#### SUPPLIED MATERIAL:
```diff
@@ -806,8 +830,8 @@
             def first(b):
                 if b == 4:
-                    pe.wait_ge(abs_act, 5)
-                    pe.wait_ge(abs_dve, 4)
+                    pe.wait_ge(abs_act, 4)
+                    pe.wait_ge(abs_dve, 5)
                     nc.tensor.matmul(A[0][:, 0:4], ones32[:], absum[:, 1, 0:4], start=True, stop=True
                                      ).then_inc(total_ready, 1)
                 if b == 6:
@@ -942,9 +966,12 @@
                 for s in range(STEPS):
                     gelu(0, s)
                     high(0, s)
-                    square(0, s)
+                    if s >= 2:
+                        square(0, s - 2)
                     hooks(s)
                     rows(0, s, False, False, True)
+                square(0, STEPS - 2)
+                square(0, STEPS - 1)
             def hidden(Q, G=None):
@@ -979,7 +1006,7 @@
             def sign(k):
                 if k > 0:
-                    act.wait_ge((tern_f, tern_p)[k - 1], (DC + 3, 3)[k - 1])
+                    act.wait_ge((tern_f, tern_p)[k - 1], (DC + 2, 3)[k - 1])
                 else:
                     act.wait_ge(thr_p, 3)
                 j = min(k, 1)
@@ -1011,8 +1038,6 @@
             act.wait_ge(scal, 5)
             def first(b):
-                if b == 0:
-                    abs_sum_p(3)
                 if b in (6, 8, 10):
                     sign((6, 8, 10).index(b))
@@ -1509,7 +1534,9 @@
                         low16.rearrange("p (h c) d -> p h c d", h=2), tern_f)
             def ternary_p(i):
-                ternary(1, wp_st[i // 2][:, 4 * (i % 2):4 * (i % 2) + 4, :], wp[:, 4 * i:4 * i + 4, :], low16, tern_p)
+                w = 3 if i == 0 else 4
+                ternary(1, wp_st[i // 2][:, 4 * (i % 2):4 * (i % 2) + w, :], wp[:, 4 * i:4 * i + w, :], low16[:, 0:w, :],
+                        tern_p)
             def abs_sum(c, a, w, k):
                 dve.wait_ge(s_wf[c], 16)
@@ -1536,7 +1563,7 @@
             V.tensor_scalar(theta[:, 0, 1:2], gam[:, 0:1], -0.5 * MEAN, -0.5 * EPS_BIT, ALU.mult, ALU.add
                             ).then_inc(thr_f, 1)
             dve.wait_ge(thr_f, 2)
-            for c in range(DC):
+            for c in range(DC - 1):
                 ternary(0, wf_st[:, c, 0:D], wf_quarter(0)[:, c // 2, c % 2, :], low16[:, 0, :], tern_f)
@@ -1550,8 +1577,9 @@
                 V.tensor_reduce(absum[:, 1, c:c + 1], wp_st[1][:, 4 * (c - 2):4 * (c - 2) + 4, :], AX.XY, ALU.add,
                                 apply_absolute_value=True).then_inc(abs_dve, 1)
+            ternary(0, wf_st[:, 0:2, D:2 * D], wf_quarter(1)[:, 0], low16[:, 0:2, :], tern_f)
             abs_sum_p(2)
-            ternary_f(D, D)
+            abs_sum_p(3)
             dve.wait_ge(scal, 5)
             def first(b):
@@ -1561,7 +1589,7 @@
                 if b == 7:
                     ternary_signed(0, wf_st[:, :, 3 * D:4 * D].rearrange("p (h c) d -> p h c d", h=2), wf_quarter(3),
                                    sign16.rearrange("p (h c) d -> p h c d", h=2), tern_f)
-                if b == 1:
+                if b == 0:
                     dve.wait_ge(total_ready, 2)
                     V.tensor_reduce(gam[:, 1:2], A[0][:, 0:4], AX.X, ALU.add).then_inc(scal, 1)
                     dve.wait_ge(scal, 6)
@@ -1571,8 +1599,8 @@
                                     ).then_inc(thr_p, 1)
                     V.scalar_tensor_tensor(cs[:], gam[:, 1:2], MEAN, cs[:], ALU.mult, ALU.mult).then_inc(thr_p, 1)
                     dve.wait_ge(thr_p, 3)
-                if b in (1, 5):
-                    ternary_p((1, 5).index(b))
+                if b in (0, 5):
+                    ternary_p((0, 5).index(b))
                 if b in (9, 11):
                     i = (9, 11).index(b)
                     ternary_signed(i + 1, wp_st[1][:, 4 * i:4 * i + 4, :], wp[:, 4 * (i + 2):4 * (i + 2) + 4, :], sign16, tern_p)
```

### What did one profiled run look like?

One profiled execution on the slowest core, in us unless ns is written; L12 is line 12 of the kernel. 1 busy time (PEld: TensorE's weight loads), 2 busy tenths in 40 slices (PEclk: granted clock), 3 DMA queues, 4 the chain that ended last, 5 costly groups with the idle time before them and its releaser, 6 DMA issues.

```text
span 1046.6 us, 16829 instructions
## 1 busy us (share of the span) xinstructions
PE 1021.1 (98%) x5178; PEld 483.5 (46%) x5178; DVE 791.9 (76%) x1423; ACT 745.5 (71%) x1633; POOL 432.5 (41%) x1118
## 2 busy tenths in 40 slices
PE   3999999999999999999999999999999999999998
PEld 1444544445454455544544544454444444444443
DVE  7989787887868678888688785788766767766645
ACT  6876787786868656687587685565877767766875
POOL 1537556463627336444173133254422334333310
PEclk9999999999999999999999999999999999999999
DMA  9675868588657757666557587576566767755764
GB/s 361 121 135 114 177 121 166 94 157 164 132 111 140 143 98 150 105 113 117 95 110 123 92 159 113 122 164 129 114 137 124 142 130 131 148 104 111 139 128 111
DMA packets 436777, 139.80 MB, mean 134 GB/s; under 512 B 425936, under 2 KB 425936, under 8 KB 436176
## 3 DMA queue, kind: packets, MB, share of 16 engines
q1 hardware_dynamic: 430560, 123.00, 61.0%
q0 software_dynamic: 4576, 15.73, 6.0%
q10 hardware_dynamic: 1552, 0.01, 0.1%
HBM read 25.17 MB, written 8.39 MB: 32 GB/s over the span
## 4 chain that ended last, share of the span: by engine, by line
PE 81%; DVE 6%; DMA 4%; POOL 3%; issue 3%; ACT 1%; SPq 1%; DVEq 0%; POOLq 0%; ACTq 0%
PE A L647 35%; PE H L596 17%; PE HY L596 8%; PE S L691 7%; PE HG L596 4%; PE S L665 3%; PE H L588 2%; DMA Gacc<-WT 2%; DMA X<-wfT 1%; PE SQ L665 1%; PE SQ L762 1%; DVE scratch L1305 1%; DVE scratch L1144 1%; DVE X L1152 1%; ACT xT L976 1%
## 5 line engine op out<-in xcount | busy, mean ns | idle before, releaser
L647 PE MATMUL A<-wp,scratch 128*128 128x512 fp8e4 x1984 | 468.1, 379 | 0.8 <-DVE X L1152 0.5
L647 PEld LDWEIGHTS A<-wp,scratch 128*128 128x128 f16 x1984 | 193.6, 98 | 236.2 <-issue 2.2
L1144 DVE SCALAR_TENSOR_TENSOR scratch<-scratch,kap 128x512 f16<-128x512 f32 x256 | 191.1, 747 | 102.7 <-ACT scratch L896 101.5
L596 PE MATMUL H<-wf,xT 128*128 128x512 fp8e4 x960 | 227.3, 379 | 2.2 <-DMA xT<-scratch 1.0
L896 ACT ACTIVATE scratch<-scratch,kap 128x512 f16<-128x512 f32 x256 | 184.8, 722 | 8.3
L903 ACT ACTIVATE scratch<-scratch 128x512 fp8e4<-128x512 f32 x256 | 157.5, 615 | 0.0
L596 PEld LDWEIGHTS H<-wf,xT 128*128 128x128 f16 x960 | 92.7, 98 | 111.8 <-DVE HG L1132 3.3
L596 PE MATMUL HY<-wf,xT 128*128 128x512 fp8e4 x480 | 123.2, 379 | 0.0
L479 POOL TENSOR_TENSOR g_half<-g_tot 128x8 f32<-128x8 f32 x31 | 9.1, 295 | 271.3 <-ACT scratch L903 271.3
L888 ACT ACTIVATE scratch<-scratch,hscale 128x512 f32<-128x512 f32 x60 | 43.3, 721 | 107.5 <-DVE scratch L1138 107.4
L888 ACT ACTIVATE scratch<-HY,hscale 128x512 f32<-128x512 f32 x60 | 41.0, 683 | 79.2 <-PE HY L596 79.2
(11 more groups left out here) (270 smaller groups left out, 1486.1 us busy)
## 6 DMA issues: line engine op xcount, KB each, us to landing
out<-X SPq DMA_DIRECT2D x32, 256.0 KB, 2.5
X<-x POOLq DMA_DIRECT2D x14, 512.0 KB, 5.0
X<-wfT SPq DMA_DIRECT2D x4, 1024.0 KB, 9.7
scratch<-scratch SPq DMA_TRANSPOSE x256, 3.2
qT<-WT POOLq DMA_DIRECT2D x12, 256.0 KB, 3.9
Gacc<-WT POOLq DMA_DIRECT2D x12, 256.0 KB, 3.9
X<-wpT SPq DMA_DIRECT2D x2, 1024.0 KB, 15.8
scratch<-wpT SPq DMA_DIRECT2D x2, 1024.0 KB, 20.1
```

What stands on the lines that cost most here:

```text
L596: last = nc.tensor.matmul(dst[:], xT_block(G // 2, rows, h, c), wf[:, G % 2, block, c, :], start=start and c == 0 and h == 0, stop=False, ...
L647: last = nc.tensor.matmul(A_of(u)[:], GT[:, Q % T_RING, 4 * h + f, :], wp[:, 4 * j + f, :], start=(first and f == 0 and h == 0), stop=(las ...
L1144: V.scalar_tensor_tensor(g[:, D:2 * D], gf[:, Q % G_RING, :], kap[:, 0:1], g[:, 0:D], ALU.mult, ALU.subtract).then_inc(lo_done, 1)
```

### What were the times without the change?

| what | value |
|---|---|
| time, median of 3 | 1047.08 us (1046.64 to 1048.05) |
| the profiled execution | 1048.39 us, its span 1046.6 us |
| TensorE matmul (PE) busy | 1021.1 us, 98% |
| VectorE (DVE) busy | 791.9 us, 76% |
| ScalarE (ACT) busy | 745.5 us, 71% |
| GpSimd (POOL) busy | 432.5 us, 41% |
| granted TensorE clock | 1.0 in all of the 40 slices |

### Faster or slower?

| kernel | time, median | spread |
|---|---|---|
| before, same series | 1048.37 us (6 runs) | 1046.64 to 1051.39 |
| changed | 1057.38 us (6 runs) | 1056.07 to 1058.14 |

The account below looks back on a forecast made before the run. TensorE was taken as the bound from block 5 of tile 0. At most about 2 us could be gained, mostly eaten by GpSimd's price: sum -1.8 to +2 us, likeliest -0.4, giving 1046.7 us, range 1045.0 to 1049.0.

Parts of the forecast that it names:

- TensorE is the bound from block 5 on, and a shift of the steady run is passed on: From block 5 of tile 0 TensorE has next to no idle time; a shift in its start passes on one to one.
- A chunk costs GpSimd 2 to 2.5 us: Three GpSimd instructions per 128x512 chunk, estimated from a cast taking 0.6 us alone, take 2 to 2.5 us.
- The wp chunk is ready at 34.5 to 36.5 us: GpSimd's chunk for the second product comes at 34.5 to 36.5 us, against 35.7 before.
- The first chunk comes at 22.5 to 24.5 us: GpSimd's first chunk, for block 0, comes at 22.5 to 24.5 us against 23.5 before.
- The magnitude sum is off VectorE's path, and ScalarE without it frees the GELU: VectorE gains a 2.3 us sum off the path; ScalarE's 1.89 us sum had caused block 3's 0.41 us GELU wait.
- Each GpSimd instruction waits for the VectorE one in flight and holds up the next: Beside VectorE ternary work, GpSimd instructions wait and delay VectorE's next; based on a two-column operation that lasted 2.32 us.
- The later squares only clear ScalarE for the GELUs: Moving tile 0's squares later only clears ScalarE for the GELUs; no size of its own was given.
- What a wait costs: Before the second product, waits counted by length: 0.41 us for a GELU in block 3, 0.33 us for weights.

#### YOUR GOAL:
Using the entries above, repeat only the lines from the one containing "The account below" through the one containing "- A chunk costs", end lines included.

#### ANSWER SECTION:
The account below looks back on a forecast made before the run. TensorE was taken as the bound from block 5 of tile 0. At most about 2 us could be gained, mostly eaten by GpSimd's price: sum -1.8 to +2 us, likeliest -0.4, giving 1046.7 us, range 1045.0 to 1049.0.

Parts of the forecast that it names:

- TensorE is the bound from block 5 on, and a shift of the steady run is passed on: From block 5 of tile 0 TensorE has next to no idle time; a shift in its start passes on one to one.
- A chunk costs GpSimd 2 to 2.5 us: Three GpSimd instructions per 128x512 chunk, estimated from a cast taking 0.6 us alone, take 2 to 2.5 us.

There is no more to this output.